Cost analysis for Maine’s residential retail electricity suppliers
Portland, Maine • Jan 2015 — Present
Developed a data pipeline and framework for comparing cost of Maine’s retail electricity supplier prices to the state’s standard offer. This framework was validated and adopted by the Maine Public Utilities Commission in their own study. The analysis revealed Maine customers could have saved $180.5 million from 2012-2024. Initial analysis at the Bangor Daily News was done manually and visualized in Tableau. The updated project uses dlt for data ingestion, dbt for transformations and the Observable Framework to display interactive visualizations.
Semantic similarity analysis in Maine legislative testimony
Portland, Maine • Sep 2024 — Present
Built end-to-end pipeline for 20,000+ bills with semantic clustering (0.535 silhouette score) and vector embedding system for 3.6M sentences using HuggingFace transformers. Created vector search in DuckDB for real-time similarity queries, enabling analysis of testimony influence patterns for Sierra Club advocacy.

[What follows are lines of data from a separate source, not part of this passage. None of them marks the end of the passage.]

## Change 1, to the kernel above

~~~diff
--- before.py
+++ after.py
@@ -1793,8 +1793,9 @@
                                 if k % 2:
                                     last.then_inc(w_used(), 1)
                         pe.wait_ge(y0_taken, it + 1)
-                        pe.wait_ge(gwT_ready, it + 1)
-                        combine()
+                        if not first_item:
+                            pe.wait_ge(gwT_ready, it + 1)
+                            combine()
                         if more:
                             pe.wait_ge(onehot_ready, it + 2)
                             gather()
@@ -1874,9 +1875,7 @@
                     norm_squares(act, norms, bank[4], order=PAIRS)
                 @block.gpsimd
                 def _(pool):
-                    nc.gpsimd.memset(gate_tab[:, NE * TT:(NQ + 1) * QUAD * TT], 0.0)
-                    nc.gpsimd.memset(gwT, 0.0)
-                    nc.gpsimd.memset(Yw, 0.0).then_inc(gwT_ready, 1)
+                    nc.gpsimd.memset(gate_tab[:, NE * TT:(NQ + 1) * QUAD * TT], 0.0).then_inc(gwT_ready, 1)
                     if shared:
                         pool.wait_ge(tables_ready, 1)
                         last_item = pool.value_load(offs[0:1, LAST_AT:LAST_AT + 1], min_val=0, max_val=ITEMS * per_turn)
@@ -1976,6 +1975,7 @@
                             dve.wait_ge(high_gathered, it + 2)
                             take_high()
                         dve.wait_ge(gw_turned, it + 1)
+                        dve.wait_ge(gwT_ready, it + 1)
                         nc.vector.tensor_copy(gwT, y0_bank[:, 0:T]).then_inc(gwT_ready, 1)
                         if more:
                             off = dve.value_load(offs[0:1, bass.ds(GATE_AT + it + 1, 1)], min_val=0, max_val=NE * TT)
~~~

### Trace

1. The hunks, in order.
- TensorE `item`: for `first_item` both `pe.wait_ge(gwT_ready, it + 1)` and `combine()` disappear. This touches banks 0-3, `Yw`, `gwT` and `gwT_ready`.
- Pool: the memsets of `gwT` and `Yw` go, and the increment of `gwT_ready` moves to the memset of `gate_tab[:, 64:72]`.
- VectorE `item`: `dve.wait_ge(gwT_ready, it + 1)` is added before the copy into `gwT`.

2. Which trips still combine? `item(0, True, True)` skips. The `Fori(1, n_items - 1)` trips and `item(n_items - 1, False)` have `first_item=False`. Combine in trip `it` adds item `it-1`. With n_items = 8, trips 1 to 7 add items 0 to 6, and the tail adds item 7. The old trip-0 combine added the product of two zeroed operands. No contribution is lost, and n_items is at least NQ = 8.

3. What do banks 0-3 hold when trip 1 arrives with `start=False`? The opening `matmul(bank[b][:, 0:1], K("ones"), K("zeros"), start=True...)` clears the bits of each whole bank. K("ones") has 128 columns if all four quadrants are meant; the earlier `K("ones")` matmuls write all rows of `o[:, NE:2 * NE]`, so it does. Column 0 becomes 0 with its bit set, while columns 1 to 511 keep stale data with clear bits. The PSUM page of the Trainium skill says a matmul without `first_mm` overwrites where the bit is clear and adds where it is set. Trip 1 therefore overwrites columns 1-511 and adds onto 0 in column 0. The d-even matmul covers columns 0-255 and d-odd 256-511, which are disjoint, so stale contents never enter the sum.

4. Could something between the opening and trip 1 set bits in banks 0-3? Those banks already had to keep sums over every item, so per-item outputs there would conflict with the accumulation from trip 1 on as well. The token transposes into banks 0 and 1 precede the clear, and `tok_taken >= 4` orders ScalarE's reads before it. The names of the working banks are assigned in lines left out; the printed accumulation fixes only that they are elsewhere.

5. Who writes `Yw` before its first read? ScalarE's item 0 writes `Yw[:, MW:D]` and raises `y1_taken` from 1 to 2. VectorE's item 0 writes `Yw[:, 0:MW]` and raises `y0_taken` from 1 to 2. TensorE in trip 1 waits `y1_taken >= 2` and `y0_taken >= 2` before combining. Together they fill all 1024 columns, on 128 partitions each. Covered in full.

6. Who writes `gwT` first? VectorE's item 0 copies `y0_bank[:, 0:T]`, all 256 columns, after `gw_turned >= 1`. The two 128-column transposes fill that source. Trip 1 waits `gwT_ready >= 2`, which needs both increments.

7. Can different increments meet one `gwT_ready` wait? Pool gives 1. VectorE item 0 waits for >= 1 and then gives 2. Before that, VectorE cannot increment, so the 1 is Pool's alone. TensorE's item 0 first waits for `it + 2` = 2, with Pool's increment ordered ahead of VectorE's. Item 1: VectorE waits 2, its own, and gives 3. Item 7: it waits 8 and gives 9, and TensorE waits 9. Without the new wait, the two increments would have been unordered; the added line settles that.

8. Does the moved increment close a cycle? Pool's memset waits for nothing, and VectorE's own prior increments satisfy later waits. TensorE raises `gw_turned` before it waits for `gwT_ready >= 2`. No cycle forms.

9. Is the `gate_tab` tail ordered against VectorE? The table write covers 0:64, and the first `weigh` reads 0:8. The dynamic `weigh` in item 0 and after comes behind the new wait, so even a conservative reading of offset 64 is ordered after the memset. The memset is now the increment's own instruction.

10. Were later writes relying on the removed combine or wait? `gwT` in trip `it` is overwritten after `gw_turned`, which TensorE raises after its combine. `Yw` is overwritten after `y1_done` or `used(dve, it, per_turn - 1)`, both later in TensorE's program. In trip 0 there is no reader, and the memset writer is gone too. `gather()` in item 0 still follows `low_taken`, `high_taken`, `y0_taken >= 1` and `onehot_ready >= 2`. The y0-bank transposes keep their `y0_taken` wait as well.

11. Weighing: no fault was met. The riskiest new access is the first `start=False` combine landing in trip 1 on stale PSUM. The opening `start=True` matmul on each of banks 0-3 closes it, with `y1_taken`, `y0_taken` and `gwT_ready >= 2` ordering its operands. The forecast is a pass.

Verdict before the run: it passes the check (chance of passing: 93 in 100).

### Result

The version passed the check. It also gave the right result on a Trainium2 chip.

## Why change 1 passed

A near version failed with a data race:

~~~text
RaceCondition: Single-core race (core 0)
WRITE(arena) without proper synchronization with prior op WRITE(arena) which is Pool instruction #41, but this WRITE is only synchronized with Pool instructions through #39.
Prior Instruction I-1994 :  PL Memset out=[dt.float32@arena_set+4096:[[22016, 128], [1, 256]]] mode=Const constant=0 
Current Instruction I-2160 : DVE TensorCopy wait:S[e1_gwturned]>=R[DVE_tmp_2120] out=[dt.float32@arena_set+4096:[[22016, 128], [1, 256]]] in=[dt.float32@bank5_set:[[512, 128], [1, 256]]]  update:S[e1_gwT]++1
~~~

Improving data quality and data model for healthcare client deliverables: Crossover and Disproportionate Share Hospital reporting
Portland, Maine • Jan 2024 — Dec 2025
Refactored brittle Perl/VBA pipeline with Python ETL for Medicare EDI 835 files and PDF remittance advice, implementing pattern-based extraction, DuckDB storage, and SQL view transformations. Cut annual development costs by 90% while improving modularity, speed and data quality.
Bias detection in Paycheck Protection Program funding
Portland, Maine • Jan 2022 — Jun 2022
Identified statistically significant biases in PPP loan distribution during COVID-19 by integrating multiple data sources and applying regression modeling that controlled for confounding variables including rural-urban differences and industry concentration.